Dynamic of Stochastic Gradient Descent with State-dependent Noise

  • Qi Meng ,
  • Shiqi Gong ,
  • Wei Chen ,
  • Zhi-Ming Ma ,
  • Tie-Yan Liu

arXiv: Learning |

Publication | Publication | Publication

Stochastic gradient descent (SGD) and its variants are mainstream methods to train deep neural networks. Since neural networks are non-convex, more and more works study the dynamic behavior of SGD and its impact to generalization, especially the escaping efficiency from local minima. However, these works make the over-simplified assumption that the distribution of gradient noise is state-independent, although it is state-dependent.
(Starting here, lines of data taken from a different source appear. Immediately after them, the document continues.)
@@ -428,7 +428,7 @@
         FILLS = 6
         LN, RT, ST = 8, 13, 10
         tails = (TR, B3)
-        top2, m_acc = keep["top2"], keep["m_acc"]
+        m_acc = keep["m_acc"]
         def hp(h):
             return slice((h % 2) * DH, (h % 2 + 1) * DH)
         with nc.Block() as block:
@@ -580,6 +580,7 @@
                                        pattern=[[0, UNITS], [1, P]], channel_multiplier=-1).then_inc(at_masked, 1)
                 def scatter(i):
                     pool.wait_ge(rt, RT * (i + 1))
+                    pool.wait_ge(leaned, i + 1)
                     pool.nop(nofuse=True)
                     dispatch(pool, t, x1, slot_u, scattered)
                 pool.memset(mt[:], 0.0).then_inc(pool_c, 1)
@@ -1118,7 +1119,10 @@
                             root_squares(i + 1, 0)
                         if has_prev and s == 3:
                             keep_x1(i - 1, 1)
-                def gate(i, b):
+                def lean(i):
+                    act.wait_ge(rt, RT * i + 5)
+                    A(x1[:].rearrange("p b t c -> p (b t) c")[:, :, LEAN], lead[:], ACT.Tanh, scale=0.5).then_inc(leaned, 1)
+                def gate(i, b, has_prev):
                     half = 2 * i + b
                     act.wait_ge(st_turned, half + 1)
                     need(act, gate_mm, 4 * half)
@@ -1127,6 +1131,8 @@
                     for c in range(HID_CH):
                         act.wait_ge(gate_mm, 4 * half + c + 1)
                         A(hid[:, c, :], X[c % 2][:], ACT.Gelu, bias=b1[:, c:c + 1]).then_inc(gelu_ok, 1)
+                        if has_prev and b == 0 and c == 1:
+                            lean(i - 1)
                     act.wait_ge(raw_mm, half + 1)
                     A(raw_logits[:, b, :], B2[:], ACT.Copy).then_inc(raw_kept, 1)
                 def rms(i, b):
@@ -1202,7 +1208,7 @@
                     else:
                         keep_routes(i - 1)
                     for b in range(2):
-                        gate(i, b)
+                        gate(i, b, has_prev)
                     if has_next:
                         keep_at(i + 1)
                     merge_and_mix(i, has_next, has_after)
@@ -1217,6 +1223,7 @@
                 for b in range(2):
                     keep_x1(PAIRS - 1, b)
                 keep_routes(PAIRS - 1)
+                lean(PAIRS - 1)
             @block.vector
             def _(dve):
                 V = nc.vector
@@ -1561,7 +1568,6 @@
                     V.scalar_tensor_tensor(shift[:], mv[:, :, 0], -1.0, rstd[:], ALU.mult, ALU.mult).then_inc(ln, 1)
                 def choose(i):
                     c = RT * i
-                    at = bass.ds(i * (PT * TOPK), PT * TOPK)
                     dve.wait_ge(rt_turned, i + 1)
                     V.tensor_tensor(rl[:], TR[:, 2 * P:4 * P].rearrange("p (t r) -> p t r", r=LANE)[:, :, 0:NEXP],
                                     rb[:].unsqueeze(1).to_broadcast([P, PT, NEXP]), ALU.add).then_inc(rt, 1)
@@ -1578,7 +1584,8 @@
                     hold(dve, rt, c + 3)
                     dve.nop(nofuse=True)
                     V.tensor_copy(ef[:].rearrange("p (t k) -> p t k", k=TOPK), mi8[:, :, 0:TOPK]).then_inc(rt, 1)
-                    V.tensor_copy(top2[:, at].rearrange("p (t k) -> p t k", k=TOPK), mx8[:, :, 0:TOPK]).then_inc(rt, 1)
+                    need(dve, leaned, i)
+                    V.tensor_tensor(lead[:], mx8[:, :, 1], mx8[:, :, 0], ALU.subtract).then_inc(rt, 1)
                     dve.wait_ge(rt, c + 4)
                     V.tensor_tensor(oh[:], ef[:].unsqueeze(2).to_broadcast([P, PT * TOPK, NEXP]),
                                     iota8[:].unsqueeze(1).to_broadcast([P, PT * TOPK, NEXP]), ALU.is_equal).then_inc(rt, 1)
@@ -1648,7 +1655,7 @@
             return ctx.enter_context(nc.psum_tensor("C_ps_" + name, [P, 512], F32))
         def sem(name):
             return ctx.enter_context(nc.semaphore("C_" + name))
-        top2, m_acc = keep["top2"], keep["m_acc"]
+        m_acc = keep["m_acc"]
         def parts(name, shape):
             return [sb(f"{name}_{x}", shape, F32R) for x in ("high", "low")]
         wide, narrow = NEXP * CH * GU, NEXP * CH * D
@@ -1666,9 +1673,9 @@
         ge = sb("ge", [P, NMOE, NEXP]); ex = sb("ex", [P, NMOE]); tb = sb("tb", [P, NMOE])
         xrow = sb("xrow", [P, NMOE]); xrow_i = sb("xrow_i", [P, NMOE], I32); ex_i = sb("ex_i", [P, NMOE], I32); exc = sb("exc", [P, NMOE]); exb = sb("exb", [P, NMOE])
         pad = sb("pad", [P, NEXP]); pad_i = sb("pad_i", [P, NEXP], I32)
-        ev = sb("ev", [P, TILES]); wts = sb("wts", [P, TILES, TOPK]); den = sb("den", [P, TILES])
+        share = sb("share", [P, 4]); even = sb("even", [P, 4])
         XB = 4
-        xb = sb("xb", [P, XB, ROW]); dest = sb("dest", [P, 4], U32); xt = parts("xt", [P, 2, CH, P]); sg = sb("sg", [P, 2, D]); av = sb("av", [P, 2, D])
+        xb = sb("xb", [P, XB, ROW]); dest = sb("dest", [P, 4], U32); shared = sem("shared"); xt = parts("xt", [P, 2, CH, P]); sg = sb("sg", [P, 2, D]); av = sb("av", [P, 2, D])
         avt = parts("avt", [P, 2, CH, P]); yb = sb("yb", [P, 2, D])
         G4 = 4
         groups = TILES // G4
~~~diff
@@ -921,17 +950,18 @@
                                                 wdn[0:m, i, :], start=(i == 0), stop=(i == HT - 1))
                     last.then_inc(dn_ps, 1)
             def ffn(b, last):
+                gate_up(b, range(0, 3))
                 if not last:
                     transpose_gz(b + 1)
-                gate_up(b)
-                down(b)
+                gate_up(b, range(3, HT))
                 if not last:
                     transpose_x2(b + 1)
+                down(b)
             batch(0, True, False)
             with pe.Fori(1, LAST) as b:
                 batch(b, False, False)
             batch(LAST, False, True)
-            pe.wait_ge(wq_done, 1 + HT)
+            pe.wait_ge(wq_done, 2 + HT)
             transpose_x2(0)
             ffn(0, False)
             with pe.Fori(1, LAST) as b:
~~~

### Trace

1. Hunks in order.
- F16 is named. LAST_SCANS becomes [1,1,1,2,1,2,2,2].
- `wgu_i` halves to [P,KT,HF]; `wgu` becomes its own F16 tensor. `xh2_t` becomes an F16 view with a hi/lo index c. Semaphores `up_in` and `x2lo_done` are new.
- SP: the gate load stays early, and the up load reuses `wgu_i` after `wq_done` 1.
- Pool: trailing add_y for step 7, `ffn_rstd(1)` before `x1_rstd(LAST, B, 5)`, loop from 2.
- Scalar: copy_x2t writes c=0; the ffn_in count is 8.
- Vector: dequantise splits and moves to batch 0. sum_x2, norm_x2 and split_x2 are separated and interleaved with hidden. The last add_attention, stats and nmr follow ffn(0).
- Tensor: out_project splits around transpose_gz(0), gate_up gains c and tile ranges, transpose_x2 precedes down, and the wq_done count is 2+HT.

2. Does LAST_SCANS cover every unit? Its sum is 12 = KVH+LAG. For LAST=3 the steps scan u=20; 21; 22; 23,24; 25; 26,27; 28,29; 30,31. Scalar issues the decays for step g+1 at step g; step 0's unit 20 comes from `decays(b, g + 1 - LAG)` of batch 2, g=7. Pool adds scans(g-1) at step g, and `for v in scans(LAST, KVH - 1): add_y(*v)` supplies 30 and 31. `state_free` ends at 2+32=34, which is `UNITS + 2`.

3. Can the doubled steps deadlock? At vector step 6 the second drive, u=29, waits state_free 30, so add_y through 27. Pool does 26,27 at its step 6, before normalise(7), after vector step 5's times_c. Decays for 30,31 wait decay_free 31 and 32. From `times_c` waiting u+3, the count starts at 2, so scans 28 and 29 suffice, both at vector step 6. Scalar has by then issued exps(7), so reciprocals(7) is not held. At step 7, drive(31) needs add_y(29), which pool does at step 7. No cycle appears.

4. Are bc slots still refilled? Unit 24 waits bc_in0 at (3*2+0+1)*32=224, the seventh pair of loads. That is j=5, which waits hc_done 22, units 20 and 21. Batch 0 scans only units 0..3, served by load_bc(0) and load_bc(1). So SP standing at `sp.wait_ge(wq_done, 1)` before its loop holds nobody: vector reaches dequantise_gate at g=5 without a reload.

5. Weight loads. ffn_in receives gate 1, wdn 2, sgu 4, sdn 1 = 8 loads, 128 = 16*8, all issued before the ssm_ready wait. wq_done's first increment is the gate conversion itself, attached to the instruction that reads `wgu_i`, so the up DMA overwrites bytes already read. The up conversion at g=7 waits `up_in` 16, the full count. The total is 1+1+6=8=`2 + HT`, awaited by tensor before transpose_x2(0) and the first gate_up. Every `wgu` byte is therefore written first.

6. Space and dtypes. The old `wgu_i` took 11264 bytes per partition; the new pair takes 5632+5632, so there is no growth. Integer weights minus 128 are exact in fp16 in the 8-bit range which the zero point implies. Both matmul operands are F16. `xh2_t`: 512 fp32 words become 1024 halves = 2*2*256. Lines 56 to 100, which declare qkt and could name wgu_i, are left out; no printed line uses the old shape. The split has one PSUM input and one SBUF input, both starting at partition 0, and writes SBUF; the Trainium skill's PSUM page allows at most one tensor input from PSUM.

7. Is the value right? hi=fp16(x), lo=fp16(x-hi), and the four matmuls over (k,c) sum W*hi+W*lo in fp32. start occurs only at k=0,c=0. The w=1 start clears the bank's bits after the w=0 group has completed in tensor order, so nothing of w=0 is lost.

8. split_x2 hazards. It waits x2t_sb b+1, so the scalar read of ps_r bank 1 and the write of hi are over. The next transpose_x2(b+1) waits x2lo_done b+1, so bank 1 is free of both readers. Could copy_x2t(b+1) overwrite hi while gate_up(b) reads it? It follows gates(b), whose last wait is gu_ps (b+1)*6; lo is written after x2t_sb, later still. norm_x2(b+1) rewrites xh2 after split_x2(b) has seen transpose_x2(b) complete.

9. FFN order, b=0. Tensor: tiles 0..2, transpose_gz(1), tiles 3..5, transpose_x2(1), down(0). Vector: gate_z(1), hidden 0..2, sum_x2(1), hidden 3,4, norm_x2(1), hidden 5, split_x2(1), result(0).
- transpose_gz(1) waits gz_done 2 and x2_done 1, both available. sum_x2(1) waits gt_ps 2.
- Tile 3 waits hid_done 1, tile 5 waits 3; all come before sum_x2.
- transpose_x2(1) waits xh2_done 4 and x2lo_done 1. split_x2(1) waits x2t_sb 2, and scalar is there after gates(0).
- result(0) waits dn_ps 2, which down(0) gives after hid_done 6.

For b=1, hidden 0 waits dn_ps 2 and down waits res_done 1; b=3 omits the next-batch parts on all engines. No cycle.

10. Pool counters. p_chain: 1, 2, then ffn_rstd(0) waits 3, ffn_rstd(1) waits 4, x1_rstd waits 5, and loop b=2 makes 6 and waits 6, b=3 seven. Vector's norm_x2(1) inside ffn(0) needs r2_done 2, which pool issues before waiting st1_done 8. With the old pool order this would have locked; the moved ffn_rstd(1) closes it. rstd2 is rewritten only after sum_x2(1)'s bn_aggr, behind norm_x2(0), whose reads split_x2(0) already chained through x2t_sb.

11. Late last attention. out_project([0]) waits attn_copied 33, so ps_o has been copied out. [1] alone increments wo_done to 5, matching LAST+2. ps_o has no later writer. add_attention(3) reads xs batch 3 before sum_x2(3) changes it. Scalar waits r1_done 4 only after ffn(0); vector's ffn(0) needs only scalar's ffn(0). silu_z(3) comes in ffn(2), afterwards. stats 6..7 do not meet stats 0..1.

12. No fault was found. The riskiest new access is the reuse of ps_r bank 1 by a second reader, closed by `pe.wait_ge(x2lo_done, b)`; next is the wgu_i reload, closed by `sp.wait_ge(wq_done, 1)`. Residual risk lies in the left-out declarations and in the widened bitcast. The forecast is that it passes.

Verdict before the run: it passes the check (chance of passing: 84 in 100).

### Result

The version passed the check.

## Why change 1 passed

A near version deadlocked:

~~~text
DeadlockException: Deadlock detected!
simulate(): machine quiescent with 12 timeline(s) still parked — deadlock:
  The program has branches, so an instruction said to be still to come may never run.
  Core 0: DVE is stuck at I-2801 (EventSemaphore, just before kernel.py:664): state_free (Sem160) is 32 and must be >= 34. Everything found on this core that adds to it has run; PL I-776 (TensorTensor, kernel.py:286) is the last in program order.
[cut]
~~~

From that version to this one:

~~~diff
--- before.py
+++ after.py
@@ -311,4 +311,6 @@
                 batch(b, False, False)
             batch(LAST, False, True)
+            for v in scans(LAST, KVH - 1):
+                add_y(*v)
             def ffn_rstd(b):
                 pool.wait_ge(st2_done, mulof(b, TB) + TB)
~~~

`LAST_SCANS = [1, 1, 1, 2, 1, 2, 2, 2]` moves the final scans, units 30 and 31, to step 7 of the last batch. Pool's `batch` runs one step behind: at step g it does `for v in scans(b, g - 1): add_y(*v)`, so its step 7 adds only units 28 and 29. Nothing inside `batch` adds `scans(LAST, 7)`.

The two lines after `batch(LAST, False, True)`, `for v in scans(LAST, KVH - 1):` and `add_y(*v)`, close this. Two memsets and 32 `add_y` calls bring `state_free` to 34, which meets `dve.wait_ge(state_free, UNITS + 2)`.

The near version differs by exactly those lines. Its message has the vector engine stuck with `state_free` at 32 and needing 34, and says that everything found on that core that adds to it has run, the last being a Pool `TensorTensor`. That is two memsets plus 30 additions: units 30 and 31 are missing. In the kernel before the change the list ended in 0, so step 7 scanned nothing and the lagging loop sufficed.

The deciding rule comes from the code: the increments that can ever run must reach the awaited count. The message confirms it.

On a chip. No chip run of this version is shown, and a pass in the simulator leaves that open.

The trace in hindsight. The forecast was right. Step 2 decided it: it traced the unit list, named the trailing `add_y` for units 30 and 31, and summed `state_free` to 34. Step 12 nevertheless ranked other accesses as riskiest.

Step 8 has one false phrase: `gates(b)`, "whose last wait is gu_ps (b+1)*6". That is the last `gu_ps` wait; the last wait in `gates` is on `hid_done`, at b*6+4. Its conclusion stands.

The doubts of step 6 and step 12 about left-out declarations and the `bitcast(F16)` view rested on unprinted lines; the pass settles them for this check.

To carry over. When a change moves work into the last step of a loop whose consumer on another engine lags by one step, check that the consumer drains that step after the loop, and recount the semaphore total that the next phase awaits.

In this work, we propose a novel power-law dynamic with state-dependent diffusion to approximate the dynamic of SGD. Then, we prove that the stationary distribution of power-law dynamic is heavy-tailed, which matches the existing empirical observations. Next, we study the escaping efficiency from local minimum of power-law dynamic and prove that the mean escaping time is in polynomial order of the barrier height of the basin, much faster than exponential order of previous dynamics. It indicates that SGD can escape deep sharp minima efficiently and tends to stop at flat minima that have lower generalization error. Finally, we conduct experiments to compare SGD and power-law dynamic, and the results verify our theoretical findings.